- Poster
- Directed by: Tarun Gopi
- Written by: G. V. Renjith
- Produced by: Vikram Krishna
- Starring: Vishal; Reema Sen; Sriya Reddy;
- Cinematography: Priyan
- Edited by: V. T. Vijayan
- Music by: Yuvan Shankar Raja
- Production company: G K Film Corporation
- Release date: 4 August 2006;
- Running time: 139 minutes
- Country: India
- Language: Tamil

= Thimiru =

2006 Indian film by Tarun Gopi

Thimiru is a 2006 Indian Tamil-language action film directed by Tarun Gopi (in his directorial debut), written by G. V. Renjith and produced by Vikram Krishna under G K Film Corporation. It stars Vishal, alongside Reema Sen, Sriya Reddy, Vadivelu, Manoj K. Jayan, Vinayakan and I. M. Vijayan. The music was composed by Yuvan Shankar Raja, while cinematography and editing were handled by Priyan and V. T. Vijayan.

Thimiru was released on 4 August 2006 and became a major commercial success. The film was dubbed in Telugu as Pogaru and was later remade in Kannada as Minchu.

==Plot==

Ganesh arrives from Madurai to continue his MBBS degree in Chennai. Srimathy, Ganesh's professor's daughter, wants to thank Ganesh for helping her escape from goons. When Ganesh and Srimathy meet, they are surprised as they already know each other, leading to Ganesh and Srimathy's past.

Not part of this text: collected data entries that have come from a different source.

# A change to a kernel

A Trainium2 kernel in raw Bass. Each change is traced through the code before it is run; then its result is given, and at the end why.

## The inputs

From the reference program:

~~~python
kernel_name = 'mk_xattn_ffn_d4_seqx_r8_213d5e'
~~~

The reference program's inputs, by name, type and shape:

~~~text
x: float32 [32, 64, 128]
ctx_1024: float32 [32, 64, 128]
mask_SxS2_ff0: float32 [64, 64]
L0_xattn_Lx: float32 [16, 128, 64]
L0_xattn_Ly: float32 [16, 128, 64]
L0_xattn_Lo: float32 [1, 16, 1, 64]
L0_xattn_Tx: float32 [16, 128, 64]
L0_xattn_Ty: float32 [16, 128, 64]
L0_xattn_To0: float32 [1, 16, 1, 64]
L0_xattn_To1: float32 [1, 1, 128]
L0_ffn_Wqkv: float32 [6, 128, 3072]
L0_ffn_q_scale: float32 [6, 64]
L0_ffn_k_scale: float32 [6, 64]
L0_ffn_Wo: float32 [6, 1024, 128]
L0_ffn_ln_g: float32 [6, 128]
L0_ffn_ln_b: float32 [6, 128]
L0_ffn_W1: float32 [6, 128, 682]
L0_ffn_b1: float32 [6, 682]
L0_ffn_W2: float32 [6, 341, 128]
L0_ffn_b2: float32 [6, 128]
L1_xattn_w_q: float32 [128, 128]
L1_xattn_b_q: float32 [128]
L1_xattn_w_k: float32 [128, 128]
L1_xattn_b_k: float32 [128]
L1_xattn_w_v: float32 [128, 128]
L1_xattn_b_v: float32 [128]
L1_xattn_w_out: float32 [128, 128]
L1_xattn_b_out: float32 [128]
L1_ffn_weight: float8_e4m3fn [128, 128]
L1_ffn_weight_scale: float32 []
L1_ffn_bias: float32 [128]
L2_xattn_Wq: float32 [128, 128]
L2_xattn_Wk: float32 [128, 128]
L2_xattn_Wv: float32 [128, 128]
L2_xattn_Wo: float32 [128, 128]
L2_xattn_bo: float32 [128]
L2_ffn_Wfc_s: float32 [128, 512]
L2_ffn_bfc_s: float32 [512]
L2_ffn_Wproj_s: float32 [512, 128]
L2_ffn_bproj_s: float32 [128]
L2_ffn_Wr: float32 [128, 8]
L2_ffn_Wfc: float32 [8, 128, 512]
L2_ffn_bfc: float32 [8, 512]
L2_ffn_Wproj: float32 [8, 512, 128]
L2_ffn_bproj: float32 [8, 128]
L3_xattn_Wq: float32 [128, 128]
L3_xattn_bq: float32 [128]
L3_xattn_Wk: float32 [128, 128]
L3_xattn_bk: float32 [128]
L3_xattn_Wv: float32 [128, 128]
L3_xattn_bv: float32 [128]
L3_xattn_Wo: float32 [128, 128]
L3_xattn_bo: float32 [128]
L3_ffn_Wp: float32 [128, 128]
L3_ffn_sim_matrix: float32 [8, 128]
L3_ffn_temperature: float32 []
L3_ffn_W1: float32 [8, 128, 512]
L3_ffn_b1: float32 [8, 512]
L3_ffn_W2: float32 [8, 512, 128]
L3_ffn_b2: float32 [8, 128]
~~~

Past: Eswari, an arrogant moneylender, lends money at usurious rates and goes after families who cannot repay the money. Srimathy's family gets into trouble with Eswari, where Ganesh helps Srimathy's folks. Eswari falls for Ganesh's bravery and proposes to him, but he rejects her. Eswari kidnaps Ganesh's parents and threatens him to accept her, but Ganesh thwarts her plans. Eswari angrily tries to kill Ganesh, but accidentally dies in a mishap. Eswari's brothers Periya Karuppu and Chinna Karuppu assume Ganesh and Srimathy to be responsible for their sister's death, where they resolve to kill them.

Present: Chinna Karuppu learns that Ganesh and Srimathy are in Chennai and confronts him. Ganesh defeats Chinna Karuppu, who falls down from a building despite Ganesh trying to save him. Periya Karuppu confronts Ganesh and Srimathy, but Ganesh defeats him and reveals about his efforts to save Chinna Karuppu and Eshwari. Ganesh and Srimathy walk away after realizing their love for each other.

==Production==
Tarun Gopi was keen on casting Sriya Reddy in an antagonistic role and was only successful after several rounds of negotiation, with the casting subsequently winning acclaim post-release.

==Soundtrack==
The soundtrack was composed by Yuvan Shankar Raja in his second collaboration with Vishal after Sandakozhi. The soundtrack released on 21 July 2006 and features 6 tracks overall, including an instrumental track. Rajesh Ramanath lifted the five songs for the Kannada remake Minchu, but did not give due credit to Yuvan Shankar Raja. The major background scores of Pattiyal were reused in this movie by Yuvan Shankar Raja for the action scenes.

Track listing
| No. | Title | Lyrics | Singer(s) | Length |
|---|---|---|---|---|
| 1. | "Kattikko Rappa Rappa" | Pa. Vijay | Kunal Ganjawala, Shreya Ghoshal | 4:43 |
| 2. | "Maana Madurai" | Na. Muthukumar | Shankar Mahadevan | 4:47 |
| 3. | "Mani Mani" | Pa. Vijay | Anushka Manchanda | 4:27 |
| 4. | "Oppurane Oppurane" | Yugabharathi | Gangai Amaran | 3:29 |
| 5. | "Thithikkara Vayasu" | Na. Muthukumar | Anupama | 5:02 |
| 6. | "Theme Music" |  | Instrumental | 1:41 |

== Reception ==
Malini Mannath of Chennai Online wrote "A promising effort by the director, which however falls short of the entertainment value of Vishal's earlier film Sandakozhi." Rajaraman. R of Nowrunning wrote "Thimiru is a thorough entertainer with gripping fight sequences and excellent screenplay." Cinesouth wrote "The tight screenplay where there is no lapse into dullness at any point, makes it hard to believe that this is his [Tarun Gopi] first directorial venture". Lajjavathi of Kalki in a negative review, criticized Sriya Reddy's character, Vadivelu's humour and logical mistakes but praised Yuvan's music and editing.